Database Design and Normalization Misconceptions

“Which is your favorite subject in computer science curriculum?”

Well, mine is “Database Design” and I believe it is one of the most important subjects of computer science.

In my 10-year long career, from a developer to an engineering manager, I have been part of many product teams. They were from different domains and with different scalability needs. During this journey, I have seen Database Design and Normalization from various perspectives.

I want to share my thoughts around these two fundamental database concepts.

First let’s hear what Wikipedia says about Database Design.

“Database design is the process of producing a detailed data model of database. This data model contains all the needed logical and physical design choices and physical storage parameters needed to generate a design in a data definition language, which can then be used to create a database. A fully attributed data model contains detailed attributes for each entity.”

Phew! I am glad we don’t have to remember this anymore, thanks to the Internet.

Let me elaborate the two words logical and physical design choices from above with an example.

My 3-year old son packs his bag everyday on his own.
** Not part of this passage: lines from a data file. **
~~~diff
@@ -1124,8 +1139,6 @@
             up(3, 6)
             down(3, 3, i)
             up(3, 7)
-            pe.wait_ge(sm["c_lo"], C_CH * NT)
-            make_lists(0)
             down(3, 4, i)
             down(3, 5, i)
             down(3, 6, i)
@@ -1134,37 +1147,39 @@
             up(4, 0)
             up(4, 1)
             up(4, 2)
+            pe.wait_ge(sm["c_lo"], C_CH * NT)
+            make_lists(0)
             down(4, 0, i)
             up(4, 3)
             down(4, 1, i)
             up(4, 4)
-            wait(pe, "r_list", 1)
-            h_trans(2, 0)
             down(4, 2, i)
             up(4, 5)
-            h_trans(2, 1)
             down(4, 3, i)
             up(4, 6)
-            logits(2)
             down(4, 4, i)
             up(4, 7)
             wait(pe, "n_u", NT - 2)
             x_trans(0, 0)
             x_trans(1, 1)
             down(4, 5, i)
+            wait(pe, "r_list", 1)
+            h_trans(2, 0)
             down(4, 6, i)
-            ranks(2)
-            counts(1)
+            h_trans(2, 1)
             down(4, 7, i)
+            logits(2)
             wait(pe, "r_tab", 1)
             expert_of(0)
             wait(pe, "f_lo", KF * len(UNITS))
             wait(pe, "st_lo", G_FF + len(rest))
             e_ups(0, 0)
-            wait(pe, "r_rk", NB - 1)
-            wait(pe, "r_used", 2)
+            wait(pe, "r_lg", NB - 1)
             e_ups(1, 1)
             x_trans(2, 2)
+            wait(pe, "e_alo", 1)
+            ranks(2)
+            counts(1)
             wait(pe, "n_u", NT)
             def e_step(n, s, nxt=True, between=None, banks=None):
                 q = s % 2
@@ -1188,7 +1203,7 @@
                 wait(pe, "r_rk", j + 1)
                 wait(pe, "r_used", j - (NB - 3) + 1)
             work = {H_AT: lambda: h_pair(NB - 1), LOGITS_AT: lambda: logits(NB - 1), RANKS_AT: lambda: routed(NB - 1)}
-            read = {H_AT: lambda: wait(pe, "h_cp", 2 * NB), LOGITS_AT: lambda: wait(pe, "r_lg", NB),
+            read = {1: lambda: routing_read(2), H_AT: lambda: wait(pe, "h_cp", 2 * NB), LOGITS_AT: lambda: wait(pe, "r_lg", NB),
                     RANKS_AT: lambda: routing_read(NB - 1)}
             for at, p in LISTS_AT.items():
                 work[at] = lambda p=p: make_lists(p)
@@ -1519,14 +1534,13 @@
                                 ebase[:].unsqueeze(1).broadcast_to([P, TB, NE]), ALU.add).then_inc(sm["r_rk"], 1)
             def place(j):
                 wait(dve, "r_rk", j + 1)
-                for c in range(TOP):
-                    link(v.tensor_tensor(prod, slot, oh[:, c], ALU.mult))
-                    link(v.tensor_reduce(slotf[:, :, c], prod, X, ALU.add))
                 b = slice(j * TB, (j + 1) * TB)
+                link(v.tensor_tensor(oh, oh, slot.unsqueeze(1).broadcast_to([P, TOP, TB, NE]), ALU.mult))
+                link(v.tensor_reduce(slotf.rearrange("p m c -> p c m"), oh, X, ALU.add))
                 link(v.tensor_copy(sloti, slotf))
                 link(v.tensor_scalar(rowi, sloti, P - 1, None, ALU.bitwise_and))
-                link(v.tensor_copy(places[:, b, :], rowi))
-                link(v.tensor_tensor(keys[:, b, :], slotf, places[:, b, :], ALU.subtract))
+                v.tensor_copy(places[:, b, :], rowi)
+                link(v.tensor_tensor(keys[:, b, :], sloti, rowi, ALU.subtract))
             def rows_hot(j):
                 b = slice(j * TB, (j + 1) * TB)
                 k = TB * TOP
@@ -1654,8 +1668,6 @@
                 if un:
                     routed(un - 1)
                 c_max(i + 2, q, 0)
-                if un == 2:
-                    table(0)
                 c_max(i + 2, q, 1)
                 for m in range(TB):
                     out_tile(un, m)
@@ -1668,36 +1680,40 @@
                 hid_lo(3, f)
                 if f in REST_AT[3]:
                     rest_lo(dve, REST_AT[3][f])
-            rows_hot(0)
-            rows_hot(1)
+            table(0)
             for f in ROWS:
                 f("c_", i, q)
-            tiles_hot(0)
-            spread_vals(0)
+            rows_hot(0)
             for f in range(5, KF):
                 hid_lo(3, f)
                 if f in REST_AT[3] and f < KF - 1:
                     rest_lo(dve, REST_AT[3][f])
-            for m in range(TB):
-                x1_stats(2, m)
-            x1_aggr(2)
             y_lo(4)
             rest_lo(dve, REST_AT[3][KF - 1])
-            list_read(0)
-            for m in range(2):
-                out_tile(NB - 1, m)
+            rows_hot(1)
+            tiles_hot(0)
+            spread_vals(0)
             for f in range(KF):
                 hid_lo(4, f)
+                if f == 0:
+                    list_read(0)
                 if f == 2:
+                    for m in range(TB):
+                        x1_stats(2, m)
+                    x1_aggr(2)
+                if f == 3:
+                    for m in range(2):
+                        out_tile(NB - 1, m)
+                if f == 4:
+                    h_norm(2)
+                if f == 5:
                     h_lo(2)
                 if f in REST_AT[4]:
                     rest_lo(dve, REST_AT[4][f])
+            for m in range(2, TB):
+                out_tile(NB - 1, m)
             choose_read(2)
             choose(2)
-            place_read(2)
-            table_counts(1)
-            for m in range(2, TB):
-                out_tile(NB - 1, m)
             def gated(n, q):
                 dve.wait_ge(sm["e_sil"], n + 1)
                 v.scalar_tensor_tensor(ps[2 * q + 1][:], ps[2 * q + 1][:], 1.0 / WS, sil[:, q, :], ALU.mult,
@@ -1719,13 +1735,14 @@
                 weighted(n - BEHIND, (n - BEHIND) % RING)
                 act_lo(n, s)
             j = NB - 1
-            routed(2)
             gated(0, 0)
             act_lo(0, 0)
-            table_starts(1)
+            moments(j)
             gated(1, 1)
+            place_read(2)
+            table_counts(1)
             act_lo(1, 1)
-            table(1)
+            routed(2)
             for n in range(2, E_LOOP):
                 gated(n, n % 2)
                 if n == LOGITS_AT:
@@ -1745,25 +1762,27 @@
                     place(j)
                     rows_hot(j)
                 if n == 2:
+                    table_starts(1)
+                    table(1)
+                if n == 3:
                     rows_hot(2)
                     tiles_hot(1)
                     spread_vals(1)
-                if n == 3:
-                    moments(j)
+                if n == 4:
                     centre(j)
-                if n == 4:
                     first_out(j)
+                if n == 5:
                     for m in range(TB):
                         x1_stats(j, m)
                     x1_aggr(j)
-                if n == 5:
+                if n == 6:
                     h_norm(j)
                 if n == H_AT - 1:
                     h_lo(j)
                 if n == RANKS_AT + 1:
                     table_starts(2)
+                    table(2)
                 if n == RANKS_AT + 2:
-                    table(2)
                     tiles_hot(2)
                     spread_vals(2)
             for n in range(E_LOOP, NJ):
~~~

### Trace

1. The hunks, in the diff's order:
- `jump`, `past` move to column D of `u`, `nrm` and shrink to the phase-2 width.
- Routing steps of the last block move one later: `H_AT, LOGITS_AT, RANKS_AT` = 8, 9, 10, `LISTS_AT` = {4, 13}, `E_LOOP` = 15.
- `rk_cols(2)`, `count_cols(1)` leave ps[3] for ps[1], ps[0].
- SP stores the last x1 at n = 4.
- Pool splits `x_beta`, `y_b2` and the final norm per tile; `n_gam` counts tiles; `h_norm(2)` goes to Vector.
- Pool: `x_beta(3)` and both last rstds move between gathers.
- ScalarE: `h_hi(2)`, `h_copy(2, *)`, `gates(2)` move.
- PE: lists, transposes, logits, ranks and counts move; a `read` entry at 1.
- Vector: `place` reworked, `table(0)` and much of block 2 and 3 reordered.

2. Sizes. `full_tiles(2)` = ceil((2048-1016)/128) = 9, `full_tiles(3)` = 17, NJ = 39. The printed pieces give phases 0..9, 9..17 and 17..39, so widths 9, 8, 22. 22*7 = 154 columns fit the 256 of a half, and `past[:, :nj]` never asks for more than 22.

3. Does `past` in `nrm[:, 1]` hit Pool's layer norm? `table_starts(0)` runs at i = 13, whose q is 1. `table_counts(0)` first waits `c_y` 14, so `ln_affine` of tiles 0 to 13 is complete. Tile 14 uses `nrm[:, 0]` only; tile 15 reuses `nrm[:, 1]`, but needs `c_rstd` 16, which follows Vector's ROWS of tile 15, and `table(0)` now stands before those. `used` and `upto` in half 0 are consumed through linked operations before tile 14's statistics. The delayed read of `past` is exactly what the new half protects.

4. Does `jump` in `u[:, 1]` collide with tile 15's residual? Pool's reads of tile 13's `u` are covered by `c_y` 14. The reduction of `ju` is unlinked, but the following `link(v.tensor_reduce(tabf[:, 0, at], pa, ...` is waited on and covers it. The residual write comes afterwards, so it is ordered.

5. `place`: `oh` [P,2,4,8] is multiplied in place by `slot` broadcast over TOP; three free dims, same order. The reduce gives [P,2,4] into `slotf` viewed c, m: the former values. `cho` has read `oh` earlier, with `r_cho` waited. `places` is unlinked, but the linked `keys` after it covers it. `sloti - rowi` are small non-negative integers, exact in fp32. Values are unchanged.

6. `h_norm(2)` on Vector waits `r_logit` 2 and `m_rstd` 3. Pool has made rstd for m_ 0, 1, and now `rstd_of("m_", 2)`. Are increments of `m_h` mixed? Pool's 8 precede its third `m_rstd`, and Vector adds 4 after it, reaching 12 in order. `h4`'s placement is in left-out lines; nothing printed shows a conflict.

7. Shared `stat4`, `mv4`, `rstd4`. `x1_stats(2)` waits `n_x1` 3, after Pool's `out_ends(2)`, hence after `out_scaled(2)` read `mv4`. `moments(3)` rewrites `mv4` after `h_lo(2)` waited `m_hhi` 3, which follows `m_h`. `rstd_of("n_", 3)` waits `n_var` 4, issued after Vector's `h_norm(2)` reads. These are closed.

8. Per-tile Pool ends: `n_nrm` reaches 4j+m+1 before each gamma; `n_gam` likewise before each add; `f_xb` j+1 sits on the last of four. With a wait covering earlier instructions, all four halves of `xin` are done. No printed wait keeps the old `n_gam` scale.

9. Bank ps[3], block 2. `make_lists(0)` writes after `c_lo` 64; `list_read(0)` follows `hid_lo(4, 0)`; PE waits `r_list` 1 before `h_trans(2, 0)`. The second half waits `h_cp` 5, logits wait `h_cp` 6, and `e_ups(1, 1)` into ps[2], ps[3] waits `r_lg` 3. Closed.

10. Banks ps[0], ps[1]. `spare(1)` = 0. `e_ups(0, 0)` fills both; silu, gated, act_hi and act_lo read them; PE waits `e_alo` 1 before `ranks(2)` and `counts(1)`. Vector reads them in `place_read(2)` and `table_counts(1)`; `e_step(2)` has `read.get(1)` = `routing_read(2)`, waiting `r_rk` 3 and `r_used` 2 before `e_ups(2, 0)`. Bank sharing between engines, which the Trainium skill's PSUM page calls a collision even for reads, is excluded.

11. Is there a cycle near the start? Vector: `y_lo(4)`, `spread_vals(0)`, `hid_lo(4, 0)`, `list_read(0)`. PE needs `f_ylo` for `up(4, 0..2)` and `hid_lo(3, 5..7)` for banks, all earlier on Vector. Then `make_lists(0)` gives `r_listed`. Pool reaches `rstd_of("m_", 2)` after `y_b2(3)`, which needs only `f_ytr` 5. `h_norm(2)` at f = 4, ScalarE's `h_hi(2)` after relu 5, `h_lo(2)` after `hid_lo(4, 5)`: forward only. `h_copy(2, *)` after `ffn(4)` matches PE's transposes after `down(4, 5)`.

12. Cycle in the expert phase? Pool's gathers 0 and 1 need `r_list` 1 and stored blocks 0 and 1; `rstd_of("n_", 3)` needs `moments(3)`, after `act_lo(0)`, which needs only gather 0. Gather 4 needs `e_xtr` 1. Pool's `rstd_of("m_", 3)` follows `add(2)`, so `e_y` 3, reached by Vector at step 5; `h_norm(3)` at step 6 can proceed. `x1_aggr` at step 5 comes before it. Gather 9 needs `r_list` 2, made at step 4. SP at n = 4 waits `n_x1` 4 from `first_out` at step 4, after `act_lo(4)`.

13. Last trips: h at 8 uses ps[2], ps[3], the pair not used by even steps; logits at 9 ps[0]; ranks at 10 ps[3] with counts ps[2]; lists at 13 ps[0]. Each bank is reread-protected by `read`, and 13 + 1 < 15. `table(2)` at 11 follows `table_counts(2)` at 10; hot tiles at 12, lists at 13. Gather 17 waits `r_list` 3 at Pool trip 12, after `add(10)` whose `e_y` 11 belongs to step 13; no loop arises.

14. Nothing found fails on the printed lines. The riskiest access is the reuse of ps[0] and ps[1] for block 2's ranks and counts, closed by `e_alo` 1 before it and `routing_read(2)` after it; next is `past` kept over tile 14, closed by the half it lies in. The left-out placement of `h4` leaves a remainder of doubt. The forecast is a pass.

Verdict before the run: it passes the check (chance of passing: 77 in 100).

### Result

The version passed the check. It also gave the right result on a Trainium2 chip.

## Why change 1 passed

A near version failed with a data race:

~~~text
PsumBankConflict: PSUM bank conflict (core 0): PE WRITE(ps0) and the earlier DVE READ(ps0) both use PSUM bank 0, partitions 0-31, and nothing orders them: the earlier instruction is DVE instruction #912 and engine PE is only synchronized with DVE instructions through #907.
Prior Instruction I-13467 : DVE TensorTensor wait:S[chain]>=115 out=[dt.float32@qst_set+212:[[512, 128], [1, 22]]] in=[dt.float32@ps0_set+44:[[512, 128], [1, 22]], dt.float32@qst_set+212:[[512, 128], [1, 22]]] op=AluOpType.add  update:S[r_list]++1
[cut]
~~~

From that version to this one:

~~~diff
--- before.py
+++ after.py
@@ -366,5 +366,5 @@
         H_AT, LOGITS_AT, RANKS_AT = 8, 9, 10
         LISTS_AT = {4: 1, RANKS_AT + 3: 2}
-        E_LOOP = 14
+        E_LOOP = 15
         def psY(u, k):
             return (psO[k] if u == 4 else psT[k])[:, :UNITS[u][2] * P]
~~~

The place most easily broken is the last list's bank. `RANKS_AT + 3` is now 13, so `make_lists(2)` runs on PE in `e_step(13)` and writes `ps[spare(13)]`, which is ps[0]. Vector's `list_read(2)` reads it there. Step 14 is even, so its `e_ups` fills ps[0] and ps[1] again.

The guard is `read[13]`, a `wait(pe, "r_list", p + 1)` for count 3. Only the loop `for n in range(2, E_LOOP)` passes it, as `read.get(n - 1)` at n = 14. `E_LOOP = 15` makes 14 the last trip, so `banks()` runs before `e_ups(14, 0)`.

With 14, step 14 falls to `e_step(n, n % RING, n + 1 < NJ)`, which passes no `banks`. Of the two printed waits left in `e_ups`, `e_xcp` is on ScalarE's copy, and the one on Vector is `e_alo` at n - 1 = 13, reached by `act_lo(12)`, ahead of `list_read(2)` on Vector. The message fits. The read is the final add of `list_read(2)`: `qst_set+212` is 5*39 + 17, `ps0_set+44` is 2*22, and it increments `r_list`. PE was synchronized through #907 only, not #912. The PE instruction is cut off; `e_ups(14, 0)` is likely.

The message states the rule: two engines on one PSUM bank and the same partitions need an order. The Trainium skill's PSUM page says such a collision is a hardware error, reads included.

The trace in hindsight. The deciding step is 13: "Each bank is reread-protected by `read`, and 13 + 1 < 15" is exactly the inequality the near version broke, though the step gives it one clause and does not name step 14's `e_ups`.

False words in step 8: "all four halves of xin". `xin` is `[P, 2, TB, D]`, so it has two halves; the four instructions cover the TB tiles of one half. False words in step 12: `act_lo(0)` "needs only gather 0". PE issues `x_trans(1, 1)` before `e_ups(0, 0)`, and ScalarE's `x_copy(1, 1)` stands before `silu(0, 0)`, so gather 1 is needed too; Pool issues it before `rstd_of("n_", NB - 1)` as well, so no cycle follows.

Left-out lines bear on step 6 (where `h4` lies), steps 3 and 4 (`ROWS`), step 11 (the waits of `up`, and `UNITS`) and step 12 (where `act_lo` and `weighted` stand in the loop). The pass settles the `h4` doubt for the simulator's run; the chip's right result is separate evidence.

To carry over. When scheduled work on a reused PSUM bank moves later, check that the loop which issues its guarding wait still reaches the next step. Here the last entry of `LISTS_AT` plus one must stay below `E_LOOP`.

He puts books in a big pocket, water bottle in a side pocket and lunch box in the top pocket of his bag. Almost everyone will do the same thing. Why? Because they are logical and physical design choices.

Another example can be people shopping at supermarkets. It is almost impossible for someone to go to a grocery section to buy furniture unless the store is designed poorly. Everyday we encounter many such situations where we traverse through the organized world. i.e. choices based on logical and physical design.
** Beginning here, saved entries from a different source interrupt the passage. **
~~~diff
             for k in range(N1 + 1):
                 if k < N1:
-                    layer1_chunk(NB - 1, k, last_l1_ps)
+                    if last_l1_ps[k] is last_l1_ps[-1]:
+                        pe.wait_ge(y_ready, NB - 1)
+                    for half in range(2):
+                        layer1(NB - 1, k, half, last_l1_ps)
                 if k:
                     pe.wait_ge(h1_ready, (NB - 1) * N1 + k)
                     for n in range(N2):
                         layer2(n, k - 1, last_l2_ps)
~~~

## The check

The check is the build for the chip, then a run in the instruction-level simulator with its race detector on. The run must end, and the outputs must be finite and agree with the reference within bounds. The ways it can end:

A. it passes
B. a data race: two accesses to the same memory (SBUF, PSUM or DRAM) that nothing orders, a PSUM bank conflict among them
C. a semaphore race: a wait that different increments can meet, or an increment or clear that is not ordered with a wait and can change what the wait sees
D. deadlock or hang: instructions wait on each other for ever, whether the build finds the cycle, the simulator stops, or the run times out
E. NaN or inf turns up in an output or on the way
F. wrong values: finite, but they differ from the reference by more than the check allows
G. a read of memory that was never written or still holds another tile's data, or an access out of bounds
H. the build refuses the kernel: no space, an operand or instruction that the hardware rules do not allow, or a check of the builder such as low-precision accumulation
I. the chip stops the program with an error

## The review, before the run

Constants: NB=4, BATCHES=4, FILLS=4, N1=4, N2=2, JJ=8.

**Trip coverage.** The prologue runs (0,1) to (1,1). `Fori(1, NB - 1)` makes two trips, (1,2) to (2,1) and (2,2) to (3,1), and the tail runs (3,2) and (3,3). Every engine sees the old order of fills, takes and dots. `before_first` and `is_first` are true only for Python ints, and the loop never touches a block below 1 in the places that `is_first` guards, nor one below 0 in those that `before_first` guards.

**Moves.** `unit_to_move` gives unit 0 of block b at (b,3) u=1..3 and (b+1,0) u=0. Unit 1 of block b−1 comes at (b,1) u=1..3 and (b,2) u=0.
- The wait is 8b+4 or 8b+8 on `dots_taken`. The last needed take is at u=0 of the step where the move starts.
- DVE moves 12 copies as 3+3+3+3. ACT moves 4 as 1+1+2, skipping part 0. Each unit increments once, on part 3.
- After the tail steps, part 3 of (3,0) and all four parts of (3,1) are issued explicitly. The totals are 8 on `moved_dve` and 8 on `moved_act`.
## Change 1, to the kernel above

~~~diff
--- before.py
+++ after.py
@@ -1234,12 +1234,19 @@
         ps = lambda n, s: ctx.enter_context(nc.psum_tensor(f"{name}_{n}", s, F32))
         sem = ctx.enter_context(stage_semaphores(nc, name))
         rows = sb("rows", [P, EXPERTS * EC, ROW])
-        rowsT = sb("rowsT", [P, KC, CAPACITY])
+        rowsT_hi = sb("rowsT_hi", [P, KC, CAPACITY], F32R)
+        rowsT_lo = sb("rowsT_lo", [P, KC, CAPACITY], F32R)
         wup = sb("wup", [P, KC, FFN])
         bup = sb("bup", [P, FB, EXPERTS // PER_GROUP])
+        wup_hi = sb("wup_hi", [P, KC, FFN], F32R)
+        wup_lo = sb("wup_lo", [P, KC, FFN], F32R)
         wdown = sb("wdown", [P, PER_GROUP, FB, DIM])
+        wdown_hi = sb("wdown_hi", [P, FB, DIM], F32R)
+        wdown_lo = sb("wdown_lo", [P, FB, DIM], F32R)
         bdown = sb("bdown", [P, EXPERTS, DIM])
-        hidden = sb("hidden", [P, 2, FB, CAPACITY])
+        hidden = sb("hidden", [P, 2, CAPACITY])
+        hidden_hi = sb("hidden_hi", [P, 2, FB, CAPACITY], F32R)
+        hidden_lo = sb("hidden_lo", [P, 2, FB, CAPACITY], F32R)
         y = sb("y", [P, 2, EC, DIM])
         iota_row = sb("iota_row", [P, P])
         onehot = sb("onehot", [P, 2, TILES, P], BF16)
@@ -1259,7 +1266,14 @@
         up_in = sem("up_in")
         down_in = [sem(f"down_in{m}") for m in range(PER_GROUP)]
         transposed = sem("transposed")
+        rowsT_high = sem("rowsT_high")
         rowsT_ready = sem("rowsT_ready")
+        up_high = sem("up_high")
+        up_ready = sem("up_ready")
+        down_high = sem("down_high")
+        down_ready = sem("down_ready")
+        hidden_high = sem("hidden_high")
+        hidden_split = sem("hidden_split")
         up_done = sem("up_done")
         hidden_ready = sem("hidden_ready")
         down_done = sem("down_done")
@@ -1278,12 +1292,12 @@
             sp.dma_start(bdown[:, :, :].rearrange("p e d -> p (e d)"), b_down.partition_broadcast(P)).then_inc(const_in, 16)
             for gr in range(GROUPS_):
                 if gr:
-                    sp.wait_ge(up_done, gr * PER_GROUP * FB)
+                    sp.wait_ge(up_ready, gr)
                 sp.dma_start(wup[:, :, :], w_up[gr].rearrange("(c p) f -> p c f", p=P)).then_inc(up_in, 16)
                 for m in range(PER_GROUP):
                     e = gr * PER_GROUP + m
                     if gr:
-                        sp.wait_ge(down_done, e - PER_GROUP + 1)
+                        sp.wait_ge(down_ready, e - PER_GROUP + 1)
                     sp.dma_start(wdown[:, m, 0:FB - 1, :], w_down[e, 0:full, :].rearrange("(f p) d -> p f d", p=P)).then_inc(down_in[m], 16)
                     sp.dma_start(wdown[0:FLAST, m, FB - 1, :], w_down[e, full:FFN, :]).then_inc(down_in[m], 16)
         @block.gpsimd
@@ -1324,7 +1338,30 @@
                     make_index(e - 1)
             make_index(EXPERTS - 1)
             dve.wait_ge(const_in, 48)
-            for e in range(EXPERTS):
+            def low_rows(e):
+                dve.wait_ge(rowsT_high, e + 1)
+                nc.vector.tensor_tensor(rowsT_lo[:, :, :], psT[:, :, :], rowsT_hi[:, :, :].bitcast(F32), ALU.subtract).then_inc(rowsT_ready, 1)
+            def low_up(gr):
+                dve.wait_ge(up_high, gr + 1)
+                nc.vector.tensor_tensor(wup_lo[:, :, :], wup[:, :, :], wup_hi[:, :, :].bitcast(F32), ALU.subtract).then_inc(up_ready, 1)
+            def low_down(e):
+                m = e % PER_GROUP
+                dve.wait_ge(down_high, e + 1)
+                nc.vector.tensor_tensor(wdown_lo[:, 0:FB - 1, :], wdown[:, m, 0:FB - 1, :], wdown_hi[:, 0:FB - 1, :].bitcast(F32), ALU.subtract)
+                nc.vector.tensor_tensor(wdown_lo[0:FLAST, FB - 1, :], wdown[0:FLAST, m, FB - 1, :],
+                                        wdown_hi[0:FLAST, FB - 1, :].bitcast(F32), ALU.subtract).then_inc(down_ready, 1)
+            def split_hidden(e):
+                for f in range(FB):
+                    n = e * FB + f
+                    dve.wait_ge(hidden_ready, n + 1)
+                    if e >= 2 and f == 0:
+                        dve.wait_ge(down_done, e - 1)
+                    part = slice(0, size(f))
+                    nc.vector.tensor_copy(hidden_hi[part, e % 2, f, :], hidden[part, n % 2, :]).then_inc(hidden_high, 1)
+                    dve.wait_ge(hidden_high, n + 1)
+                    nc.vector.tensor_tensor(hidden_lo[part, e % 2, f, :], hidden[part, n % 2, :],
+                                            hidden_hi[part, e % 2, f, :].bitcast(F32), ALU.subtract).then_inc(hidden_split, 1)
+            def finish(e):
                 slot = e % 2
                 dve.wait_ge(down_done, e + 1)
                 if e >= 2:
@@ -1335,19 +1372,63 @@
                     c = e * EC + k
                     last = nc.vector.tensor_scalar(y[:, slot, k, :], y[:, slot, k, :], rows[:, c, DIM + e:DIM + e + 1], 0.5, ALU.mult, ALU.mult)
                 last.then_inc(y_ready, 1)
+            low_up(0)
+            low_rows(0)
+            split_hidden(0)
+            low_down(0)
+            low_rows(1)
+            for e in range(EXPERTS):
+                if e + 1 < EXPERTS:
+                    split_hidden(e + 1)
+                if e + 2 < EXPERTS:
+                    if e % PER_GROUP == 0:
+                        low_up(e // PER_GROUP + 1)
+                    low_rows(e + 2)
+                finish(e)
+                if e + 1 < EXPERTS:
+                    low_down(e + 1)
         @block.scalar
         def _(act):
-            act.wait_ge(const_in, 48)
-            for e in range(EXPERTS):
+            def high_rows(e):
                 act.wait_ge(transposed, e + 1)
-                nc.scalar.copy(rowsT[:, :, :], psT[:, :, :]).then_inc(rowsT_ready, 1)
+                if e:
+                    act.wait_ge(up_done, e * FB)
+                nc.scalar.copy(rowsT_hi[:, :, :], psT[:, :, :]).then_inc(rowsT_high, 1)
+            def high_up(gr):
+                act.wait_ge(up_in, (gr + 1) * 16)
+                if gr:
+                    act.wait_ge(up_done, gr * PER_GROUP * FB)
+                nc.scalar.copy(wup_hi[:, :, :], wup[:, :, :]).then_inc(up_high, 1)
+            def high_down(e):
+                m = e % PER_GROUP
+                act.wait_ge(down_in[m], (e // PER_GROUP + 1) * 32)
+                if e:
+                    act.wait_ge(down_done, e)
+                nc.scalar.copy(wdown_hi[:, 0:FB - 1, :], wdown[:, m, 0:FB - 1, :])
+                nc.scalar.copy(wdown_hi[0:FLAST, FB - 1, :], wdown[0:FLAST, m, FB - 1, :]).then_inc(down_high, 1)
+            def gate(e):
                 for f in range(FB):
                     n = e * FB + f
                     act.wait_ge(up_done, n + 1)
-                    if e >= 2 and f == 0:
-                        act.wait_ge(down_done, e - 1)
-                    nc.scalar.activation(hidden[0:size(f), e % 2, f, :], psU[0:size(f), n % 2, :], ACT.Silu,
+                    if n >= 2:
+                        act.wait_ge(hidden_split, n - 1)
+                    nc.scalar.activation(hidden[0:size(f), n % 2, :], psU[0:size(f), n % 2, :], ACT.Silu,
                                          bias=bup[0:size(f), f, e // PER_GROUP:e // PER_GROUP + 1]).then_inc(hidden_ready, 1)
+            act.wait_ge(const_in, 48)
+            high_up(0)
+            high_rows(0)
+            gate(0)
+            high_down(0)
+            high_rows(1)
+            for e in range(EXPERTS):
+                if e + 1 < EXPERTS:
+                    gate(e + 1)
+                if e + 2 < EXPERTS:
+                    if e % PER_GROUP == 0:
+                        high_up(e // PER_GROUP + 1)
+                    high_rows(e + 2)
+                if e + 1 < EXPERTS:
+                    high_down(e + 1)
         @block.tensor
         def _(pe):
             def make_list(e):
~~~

But, when we take on Database Design as a task in our professional life, many of us do the mistake of selecting “databases” first, such as MySQL, MSSQL, MongoDB rather than finding more about data and relationships between them.

It is like while designing super-market, we think about Wooden or Steel shelves for organizing things first rather than identifying what different types of items super-market is going to sell.

The other such topic is Normalization also my favorite interview topic. Many of the programmers have a misconception that normalization creates performance issues with unnecessary joins.

Let’s check the definition:

“Database Normalization, or simply normalization, is the process of organizing the attributes and relations of a relational database to reduce data redundancy and improve data integrity.”

One misconception around normalization is that it is applied while creating tables and not while designing databases. Though its practical implementation is at table-level only, but that depends.

Depends on what?

3 years old carries books and water in multi-pocket bag. A young software engineer carries laptop in a laptop bag. His loving wife packs delicious lunch for him in a tiffin box.

To carry something, we need a container but it depends on what is being carried.

Similarly, storing data depends on what needs to be stored and how frequently it is accessed. But that doesn’t mean we don’t identify attributes of data and relations between data, which is a essentially database design.

Like many other concepts in computer science, we deal with database design and normalization everyday, but sometimes we simply fail to notice the correlation. Hope this helps and improves perception about database design and normalization especially for the entry-level programmers.